Today we know that the genocide was not the work of archaic, chaotic
powers, but of an educated, modern elite that availed itself of all
the tools of a highly organized state: the military and the police,
the intelligence services and militias, the government bureaucracy and
the mass media.

So what have journalists learned? If another Rwanda were to happen
today, how would it be covered?

The answer to these questions are clearly mixed. On the one hand,
social media and citizen journalism make it much harder for atrocity
events to go uncovered. On the other hand, however, we have continued
to see a binary approach to reporting alleged genocide. The preeminent
example of this is in Darfur where complex political violence has
often been diluted into an absurdly over-simplified narrative which
suggests that a genocide has been committed by 'bad' Arabs against
'good' Africans.

But perhaps this type of coverage isn't actually about understanding
violence or getting to the truth. Perhaps, as Mahmood Mamdani has
suggested, it is more about prodding the world into taking action
first - and thinking later.
(Photo: RNW)

And perhaps this type of coverage is the lesson that many observers
and journalists have actually drawn from the Rwandan Genocide. Some,
like Alan J. Kuperman, have suggested that there has been an
over-exaggeration in reports of alleged genocide that is directly
linked to journalistic failures in Rwanda:

Partially in reaction to this reporting failure in Rwanda, Western
media have suffered from exactly the opposite problem ever since. They
now exaggerate the extent of civilian atrocities in ethnic conflict.
Around the world, rebels and human rights groups learned the lesson
from Rwanda that they must declare "genocide" to have any hope of
Western intervention.

At the same time, global audiences are still as - if not more -
captivated by personality-driven story-lines that tend to distract us
from events of mass violence. I don't know the numbers but I would
hazard a guess that there have been more - and far more senior -
journalists consistently covering the murder trial of Oscar Pistorius
than the "seeds of genocide" in the Central African Republic (CAR).
Looking at the headlines of major news sites over the last few weeks
easily confirms that Pistorius' emotional courtroom outbursts far
outweigh coverage of the precarious political future of the CAR.

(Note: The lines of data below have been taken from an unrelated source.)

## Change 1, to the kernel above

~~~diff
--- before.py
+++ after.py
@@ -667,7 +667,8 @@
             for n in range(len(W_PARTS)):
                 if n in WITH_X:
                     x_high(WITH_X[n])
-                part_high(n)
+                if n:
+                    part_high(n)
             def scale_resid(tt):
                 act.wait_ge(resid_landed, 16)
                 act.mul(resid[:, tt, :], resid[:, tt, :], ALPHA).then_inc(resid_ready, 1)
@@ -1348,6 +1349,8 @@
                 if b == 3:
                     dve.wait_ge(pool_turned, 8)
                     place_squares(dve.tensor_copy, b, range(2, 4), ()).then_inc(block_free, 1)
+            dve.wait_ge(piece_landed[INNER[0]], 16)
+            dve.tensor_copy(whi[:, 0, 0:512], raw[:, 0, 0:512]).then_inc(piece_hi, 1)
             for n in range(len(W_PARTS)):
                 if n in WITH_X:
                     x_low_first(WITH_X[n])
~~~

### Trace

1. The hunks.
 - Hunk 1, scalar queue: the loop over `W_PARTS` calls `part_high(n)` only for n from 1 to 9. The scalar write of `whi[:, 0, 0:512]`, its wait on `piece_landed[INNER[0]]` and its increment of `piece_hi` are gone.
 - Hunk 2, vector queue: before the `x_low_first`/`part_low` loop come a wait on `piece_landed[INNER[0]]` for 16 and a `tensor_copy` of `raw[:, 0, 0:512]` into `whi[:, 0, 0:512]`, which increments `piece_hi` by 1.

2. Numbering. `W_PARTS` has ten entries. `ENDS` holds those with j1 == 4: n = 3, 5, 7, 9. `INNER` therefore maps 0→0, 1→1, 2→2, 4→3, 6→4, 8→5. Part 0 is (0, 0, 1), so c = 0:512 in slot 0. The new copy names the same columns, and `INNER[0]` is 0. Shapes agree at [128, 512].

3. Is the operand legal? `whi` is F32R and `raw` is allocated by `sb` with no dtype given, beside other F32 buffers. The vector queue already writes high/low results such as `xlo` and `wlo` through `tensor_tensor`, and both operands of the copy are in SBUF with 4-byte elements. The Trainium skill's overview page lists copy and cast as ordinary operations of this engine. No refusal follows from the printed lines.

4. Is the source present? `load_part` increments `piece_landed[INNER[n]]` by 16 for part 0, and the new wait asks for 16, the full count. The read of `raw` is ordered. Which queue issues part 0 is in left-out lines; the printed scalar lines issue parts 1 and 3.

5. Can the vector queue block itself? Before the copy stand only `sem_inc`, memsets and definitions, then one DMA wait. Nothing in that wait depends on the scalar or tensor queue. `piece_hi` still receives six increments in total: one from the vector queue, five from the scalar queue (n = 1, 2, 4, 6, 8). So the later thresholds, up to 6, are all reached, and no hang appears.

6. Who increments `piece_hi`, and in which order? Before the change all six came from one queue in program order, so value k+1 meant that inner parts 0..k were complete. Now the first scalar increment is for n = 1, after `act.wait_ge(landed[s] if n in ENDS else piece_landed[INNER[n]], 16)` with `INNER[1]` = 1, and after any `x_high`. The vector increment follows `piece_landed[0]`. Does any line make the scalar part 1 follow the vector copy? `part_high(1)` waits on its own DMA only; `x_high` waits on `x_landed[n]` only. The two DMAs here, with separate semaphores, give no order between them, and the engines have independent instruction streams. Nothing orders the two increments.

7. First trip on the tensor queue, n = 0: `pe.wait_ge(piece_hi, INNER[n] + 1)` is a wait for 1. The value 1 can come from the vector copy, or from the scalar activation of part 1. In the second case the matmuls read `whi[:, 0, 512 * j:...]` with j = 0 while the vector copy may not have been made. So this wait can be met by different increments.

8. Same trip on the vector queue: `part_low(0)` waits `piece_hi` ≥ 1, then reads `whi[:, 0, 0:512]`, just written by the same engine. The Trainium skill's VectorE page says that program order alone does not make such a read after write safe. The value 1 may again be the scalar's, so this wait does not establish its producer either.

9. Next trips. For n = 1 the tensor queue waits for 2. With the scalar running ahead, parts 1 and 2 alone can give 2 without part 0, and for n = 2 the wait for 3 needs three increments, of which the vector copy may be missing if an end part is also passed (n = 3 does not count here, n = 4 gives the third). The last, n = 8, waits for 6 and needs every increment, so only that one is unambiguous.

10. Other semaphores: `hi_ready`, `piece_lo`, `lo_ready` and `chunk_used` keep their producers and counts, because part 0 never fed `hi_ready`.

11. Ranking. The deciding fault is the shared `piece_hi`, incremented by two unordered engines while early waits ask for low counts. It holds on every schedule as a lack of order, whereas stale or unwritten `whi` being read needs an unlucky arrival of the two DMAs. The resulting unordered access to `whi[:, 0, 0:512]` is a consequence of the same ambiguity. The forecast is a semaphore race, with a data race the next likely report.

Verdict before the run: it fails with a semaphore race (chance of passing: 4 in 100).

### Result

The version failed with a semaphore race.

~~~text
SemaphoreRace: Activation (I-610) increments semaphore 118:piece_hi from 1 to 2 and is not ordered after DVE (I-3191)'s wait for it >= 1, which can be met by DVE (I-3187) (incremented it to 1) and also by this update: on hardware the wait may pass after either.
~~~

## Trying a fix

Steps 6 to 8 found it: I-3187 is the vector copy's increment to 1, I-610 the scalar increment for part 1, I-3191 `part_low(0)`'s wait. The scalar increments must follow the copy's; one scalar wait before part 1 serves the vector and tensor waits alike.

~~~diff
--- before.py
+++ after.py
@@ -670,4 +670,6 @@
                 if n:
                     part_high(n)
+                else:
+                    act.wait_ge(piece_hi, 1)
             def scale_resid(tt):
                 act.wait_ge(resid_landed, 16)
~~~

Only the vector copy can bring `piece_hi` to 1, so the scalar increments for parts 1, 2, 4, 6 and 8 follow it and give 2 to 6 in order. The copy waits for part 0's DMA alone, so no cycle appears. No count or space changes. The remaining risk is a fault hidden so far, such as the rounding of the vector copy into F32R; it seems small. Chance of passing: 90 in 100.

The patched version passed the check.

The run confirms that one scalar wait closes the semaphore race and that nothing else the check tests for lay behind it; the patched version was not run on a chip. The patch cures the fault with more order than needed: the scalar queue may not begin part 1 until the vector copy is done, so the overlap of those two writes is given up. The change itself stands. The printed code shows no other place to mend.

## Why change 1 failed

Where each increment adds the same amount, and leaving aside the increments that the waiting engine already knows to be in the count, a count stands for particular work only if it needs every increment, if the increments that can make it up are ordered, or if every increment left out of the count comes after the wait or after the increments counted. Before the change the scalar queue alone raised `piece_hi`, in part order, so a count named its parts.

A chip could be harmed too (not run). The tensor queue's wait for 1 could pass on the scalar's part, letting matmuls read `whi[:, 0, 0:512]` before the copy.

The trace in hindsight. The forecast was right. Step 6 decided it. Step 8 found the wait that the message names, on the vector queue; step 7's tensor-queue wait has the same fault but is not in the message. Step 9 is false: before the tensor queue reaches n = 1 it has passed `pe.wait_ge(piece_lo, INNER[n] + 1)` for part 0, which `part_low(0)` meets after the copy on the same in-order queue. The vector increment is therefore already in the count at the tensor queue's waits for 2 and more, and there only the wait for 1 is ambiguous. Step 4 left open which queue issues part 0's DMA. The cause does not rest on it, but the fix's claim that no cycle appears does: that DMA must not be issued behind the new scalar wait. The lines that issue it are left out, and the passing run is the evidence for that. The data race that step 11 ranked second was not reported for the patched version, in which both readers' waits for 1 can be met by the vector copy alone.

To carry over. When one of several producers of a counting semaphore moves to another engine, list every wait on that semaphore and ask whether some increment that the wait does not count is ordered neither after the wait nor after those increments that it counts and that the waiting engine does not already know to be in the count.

Reporting genocide and mass atrocities has always been tricky. It is
hard to be accurate when events on the ground shift quickly and when
violence is the result of complex social and political forces. It is
easy to get it wrong, reproduce facile tropes and spin all too
familiar morality tales.

If another Rwanda was taking place today, it wouldn't be ignored. But
it would likely be treated just like the first Rwanda.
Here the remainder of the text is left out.